Three Conservative Party members of Parliament have defected and joined the Independent Group that was founded this week by seven disaffected Labour Party MPs.

The three new recruits to the pro-European Union faction – Anna Soubry, Sarah Wollaston, and Heidi Allen – said in an open letter to the prime minister on Wednesday that they jumped ship because the ruling Conservative Party had drifted too far to the right, and that it had become dominated by anti-EU sentiment.

"We no longer feel we can remain in the party of a government whose policies and priorities are so firmly in the grip of the ERG and DUP," the trio wrote, in reference to the hardline anti-EU component of the Conservative Party known as the European Research Group, or ERG, and the Democratic Unionist Party, a small political party that has formed a loose coalition with the Conservatives and that holds great sway over the government.

"Brexit has re-defined the Conservative Party – undoing all the efforts to modernize it," they wrote. "There has been a dismal failure to stand up to the hardline ERG, which operates openly as a party within a party."

The BBC reported that Theresa May said she was "saddened" by the departures.

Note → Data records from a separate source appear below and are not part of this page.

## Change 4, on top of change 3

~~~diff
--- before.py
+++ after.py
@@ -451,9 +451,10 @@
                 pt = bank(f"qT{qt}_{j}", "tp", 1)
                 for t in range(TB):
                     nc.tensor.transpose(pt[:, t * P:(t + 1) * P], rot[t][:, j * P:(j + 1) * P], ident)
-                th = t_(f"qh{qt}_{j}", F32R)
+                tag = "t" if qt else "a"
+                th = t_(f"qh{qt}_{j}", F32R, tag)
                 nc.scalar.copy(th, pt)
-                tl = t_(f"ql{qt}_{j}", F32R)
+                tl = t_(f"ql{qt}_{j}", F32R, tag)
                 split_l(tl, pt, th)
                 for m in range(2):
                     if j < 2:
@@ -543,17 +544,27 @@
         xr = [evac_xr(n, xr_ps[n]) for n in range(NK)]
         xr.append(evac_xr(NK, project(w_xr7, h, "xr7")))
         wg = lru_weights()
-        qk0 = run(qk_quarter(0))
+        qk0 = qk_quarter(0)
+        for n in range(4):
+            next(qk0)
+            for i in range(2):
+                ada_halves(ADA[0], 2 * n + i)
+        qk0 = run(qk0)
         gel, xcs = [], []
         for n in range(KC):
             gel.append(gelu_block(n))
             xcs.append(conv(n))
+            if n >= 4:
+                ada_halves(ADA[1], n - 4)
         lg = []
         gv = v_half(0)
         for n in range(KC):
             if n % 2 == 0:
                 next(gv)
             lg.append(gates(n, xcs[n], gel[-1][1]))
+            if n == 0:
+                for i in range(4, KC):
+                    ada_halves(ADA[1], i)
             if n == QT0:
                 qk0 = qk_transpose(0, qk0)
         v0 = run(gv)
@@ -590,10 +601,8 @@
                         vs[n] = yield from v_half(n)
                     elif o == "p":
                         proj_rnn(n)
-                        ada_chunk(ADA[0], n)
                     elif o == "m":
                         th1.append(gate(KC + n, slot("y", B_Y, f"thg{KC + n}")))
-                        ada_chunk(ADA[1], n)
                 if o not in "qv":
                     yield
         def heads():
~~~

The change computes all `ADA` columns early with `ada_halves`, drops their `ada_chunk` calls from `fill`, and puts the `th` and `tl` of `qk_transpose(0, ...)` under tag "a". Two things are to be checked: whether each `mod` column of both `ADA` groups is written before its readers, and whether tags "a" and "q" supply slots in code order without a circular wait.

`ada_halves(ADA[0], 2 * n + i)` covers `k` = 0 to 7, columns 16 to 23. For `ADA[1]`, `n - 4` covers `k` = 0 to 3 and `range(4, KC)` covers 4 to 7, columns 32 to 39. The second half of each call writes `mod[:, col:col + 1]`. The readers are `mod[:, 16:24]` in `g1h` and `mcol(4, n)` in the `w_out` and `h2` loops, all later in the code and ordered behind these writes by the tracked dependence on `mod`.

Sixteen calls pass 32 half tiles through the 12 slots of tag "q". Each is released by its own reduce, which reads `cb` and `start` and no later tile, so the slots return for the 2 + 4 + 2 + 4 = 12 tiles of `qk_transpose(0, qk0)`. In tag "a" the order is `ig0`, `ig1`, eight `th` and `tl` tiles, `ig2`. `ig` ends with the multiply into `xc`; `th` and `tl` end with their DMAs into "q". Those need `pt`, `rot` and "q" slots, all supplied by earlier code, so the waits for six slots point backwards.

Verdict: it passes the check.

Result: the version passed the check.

The prime minister insisted the Conservatives would "always offer ... decent, moderate and patriotic politics" and said withdrawing from the EU had been "a source of disagreement both in our party and our country for a long time". She said "ending that membership after four decades was never going to be easy".

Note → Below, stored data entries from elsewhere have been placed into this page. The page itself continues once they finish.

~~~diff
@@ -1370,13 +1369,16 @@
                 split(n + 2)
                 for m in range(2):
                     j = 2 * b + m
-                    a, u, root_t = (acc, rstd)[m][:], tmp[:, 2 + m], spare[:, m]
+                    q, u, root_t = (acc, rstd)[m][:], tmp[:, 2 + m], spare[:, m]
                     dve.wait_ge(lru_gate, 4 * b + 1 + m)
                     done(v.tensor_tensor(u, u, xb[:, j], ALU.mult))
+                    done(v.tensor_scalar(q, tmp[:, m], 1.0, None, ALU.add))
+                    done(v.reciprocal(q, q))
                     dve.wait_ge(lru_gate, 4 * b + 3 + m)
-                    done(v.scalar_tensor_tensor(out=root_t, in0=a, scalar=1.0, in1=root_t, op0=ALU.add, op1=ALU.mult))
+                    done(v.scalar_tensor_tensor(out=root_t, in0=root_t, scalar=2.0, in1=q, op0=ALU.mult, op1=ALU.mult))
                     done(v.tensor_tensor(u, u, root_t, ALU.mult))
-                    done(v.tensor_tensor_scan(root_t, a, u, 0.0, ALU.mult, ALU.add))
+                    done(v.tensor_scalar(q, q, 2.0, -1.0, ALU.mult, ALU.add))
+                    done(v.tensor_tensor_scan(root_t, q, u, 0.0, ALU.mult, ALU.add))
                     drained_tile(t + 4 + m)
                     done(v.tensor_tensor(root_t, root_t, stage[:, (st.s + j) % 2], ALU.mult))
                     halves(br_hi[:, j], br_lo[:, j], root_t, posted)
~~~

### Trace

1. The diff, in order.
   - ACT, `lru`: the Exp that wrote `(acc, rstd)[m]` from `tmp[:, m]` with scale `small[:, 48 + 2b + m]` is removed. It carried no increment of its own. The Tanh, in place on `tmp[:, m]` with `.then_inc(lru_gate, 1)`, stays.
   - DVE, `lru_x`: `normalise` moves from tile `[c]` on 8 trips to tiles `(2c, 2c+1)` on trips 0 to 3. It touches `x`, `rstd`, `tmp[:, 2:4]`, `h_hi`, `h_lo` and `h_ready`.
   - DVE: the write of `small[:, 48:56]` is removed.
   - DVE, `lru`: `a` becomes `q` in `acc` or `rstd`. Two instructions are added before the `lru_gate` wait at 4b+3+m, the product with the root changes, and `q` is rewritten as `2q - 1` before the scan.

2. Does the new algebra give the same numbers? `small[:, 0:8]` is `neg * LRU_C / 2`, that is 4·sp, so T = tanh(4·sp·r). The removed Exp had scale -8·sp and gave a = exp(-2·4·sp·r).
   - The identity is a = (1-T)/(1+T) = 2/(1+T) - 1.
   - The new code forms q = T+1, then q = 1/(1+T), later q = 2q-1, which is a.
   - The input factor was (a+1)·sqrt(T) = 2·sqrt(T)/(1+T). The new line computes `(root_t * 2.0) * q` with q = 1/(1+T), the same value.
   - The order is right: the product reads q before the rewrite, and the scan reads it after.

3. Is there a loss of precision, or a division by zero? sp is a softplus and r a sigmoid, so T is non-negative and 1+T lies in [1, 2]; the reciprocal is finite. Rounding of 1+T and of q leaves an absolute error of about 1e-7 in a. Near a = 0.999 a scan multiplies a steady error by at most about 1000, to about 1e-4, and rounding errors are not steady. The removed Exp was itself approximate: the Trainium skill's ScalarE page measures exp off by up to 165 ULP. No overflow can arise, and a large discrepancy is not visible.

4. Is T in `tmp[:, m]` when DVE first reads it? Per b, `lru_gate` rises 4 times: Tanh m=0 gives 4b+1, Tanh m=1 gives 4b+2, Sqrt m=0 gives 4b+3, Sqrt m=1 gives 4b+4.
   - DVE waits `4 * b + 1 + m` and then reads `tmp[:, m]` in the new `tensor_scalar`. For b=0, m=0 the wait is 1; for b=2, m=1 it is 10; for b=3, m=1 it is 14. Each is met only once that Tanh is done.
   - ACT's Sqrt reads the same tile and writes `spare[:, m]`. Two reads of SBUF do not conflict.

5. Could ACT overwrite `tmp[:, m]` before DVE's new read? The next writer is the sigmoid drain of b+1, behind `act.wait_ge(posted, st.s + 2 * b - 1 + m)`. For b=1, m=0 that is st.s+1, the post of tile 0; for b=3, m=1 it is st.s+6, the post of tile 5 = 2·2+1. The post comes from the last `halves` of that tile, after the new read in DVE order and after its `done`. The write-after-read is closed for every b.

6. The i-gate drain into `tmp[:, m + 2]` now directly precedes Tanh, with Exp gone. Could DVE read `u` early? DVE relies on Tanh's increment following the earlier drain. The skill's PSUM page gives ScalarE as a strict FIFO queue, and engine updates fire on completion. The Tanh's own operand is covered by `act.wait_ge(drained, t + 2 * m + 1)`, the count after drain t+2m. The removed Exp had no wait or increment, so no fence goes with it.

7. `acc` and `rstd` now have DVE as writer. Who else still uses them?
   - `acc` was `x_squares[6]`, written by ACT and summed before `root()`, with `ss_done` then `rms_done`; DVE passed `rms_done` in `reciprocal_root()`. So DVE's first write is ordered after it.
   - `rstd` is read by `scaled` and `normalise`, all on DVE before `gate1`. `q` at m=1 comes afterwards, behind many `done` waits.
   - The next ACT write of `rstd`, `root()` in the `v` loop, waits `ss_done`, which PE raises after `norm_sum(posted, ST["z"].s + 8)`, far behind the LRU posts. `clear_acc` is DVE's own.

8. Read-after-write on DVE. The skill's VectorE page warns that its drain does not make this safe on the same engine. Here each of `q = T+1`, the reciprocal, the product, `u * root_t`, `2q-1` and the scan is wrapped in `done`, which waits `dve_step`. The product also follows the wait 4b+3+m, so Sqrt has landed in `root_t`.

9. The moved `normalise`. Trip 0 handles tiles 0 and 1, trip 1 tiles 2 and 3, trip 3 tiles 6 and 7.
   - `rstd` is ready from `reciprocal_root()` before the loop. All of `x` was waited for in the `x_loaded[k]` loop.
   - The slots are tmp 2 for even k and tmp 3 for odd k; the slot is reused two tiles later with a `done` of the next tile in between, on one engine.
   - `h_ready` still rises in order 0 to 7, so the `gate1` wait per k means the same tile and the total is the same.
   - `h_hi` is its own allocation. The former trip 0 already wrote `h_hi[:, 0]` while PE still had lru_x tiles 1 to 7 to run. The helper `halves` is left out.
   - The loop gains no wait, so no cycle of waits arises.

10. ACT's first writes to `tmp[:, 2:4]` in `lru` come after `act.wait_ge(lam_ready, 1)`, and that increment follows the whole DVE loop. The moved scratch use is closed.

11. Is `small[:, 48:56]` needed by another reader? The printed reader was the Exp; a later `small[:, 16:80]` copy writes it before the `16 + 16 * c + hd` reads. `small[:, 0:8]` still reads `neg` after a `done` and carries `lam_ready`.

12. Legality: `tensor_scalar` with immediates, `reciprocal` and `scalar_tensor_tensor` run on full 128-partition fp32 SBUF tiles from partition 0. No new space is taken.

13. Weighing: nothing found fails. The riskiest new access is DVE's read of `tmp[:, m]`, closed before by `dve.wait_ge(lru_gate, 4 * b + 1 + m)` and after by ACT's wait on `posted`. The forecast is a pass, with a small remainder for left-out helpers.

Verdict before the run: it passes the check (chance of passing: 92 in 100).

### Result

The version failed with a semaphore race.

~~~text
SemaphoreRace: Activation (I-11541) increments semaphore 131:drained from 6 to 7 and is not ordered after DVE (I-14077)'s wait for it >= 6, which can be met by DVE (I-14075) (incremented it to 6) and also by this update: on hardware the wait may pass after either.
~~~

On Tuesday evening, Labour Party MP Joan Ryan also defected to the Independent Group, saying she was disillusioned with Labour's inability to oppose Brexit and its failure to tackle anti-Semitism in the party.

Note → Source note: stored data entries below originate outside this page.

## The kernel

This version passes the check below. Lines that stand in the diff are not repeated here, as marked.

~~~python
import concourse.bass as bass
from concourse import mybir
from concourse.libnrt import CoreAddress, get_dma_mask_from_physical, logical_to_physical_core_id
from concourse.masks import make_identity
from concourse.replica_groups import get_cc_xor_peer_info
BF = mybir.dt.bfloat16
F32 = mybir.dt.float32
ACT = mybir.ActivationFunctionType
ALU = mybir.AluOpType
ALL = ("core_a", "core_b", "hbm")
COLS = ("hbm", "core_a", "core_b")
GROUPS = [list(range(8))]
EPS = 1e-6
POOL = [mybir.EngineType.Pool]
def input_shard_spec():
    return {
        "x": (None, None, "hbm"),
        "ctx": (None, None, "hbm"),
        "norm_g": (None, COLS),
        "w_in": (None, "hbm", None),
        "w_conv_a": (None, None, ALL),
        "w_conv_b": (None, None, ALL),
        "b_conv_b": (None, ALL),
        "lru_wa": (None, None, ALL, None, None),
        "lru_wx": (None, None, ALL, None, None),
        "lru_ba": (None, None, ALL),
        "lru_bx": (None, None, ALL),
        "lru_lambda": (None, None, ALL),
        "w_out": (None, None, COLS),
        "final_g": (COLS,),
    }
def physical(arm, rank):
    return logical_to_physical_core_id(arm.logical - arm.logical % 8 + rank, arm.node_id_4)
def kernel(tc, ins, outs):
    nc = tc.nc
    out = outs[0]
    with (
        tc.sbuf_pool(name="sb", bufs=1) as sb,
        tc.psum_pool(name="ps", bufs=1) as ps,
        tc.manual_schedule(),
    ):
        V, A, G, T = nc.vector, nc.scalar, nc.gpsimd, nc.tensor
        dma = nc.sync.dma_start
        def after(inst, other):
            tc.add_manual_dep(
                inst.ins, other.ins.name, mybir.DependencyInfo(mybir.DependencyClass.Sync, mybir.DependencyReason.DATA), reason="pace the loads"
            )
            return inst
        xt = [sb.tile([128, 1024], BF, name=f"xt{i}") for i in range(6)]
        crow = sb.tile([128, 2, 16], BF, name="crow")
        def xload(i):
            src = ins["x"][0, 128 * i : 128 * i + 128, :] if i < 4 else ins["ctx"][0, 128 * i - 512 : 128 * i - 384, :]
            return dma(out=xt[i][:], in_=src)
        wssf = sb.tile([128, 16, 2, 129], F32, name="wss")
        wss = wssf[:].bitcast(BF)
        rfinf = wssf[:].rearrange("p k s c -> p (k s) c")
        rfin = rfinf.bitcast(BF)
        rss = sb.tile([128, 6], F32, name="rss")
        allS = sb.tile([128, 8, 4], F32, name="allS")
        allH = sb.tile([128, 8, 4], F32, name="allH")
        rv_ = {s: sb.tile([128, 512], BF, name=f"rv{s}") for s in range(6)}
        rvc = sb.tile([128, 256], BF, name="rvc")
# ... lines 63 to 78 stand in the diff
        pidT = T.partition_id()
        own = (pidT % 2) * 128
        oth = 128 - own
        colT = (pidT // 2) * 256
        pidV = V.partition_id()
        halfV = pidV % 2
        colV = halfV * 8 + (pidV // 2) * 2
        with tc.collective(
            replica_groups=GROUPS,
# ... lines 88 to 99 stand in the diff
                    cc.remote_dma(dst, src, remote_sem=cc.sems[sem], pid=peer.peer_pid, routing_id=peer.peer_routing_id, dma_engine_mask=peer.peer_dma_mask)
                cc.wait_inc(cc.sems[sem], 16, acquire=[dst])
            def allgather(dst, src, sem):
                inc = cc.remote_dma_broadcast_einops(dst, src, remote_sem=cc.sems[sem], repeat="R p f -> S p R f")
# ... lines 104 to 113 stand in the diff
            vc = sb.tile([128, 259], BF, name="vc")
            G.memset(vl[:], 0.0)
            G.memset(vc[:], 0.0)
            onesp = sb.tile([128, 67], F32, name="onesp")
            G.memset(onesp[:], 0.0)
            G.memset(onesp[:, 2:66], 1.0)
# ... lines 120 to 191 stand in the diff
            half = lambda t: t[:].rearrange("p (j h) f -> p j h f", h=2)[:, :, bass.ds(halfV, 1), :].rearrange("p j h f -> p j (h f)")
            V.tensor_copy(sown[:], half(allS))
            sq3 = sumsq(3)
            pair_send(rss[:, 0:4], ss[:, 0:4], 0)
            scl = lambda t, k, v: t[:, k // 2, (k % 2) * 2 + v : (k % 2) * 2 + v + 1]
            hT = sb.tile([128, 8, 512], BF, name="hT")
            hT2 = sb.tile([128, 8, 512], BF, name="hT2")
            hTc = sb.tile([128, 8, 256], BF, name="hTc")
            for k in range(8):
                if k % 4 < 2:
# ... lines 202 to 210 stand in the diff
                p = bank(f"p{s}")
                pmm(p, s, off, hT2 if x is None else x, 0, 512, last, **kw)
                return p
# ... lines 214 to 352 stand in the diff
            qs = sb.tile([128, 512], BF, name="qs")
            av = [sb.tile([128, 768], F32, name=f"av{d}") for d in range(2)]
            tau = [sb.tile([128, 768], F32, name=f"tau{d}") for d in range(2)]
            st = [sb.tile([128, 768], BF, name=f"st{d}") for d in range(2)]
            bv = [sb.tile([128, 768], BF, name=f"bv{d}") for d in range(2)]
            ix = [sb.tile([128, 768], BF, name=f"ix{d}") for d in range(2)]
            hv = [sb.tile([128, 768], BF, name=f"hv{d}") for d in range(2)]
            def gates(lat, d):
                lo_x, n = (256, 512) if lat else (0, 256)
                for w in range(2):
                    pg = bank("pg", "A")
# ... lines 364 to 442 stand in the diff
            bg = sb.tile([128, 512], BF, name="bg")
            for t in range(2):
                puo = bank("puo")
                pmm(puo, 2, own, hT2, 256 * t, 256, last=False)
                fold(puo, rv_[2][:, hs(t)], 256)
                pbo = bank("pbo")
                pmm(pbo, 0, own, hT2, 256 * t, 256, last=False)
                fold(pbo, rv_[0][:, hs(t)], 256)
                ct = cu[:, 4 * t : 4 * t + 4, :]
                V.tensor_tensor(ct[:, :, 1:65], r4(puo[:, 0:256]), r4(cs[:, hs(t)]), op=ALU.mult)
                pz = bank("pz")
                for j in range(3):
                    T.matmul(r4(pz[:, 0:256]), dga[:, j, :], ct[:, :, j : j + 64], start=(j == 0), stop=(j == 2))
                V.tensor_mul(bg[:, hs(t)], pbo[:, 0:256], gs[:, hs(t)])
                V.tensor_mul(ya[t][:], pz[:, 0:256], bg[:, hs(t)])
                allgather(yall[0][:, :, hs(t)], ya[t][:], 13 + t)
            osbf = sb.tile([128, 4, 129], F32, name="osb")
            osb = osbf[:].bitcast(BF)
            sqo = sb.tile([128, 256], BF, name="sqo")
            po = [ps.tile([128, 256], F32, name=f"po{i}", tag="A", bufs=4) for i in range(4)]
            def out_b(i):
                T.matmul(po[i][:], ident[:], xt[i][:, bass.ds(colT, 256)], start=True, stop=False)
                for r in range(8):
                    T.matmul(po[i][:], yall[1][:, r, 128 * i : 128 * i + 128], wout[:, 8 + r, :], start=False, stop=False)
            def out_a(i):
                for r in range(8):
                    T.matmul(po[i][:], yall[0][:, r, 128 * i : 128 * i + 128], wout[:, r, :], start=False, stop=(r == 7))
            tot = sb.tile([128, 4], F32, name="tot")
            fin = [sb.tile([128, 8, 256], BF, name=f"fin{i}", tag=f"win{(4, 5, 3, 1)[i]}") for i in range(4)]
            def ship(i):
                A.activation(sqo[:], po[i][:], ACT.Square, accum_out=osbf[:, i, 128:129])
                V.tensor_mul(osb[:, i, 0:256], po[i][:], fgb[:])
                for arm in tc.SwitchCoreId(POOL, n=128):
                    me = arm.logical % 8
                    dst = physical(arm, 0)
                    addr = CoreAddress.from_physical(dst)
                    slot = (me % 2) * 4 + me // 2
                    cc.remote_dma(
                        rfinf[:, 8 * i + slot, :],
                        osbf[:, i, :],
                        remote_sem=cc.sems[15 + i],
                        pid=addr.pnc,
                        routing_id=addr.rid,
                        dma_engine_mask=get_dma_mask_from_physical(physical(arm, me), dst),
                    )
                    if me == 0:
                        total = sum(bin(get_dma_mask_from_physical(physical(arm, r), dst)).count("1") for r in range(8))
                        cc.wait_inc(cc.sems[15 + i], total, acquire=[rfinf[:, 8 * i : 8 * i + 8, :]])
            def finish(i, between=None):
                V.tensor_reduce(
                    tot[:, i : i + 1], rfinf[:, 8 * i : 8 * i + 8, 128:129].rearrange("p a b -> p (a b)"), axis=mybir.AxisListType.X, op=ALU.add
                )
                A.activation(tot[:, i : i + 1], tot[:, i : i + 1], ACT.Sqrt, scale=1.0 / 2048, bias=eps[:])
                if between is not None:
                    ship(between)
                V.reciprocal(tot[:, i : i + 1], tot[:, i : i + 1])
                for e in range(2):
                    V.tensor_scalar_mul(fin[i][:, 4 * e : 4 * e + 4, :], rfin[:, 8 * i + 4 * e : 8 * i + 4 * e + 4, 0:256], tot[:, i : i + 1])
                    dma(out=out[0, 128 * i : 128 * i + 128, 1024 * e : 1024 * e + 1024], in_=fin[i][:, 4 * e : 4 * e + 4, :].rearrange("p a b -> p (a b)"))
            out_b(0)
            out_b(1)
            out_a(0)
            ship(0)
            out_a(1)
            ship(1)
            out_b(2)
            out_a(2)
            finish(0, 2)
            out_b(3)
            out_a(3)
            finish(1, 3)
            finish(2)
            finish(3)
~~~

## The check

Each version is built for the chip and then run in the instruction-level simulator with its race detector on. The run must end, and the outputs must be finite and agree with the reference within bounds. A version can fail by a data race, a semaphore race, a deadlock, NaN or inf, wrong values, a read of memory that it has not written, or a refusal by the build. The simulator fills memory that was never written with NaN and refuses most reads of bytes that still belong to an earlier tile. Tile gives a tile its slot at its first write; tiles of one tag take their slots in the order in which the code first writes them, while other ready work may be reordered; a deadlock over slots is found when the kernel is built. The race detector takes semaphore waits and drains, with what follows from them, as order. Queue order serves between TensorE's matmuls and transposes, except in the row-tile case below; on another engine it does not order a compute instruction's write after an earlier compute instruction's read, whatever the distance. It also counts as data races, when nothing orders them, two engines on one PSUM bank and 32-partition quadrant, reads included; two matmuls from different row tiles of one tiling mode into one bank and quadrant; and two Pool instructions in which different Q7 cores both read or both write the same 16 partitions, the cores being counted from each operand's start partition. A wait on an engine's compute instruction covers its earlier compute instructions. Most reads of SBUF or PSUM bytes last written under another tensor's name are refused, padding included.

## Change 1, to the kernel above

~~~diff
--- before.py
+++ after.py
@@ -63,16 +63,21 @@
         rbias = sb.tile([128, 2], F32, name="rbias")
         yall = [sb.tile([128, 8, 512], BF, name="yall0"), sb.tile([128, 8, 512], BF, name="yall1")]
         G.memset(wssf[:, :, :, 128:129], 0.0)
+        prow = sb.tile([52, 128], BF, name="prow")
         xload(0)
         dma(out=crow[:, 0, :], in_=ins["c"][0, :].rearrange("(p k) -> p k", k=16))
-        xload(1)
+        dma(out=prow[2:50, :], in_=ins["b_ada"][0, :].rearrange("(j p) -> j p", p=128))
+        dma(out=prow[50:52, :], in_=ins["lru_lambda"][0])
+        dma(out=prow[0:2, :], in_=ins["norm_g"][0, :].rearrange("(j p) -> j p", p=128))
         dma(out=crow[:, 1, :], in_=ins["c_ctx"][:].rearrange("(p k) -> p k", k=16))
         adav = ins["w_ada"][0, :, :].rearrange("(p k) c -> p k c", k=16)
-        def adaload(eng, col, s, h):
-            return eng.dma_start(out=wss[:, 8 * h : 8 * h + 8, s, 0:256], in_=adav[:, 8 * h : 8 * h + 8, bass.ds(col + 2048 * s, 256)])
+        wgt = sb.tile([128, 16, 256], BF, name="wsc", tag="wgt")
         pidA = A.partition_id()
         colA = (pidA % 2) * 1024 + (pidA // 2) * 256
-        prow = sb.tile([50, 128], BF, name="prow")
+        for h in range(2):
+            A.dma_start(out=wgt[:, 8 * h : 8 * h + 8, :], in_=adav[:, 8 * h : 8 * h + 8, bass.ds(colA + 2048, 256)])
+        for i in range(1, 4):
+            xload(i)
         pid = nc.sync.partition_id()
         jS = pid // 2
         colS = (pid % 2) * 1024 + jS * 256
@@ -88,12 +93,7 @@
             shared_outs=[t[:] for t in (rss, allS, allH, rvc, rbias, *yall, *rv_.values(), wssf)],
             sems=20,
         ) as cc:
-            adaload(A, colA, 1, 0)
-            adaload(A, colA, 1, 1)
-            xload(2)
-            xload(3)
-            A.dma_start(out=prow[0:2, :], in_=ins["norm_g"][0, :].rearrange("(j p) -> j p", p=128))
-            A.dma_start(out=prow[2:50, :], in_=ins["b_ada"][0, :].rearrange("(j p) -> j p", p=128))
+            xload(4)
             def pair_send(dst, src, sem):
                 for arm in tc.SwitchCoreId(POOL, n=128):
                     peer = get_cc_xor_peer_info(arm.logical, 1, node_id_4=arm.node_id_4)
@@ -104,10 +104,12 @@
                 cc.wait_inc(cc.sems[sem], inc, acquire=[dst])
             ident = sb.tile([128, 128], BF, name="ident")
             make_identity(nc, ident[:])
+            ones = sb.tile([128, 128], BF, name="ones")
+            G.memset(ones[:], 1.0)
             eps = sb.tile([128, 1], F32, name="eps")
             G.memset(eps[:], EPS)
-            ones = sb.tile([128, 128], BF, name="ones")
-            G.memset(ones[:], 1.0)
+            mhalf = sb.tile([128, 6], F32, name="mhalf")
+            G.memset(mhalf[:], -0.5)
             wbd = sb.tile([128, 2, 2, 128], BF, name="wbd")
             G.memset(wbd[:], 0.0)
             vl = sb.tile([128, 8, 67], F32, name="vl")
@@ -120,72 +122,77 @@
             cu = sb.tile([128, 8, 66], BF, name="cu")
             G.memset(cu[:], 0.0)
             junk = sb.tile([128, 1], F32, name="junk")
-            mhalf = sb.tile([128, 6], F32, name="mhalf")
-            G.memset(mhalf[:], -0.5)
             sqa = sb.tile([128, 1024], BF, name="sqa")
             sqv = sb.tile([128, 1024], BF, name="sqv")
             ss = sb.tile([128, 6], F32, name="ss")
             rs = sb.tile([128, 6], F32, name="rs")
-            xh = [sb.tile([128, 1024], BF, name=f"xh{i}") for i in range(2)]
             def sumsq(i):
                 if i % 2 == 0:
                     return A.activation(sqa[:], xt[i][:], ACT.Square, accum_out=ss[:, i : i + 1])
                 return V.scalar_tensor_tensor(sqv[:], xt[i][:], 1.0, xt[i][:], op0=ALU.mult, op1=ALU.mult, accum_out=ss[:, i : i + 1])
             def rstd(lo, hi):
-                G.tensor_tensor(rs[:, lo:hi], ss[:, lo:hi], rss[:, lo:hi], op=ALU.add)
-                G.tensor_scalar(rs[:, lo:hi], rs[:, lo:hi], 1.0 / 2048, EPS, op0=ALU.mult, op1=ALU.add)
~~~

The three former Conservative Party MPs said they will sit in Parliament as independents, like the eight MPs who have quit Labour. The Independent Group is not yet an official political party but Chuka Umunna, one of its de facto leaders, told the Guardian newspaper he hopes the grouping will become a party by the end of the year.

Members of the Independent Group have expressed support for the United Kingdom remaining a member of the EU, and would like a second referendum on the issue.

The departure of the three MPs from the Conservative Party leaves May with an even slimmer Commons majority than she had before and means she will find it harder to win support for her much-criticized Brexit divorce deal.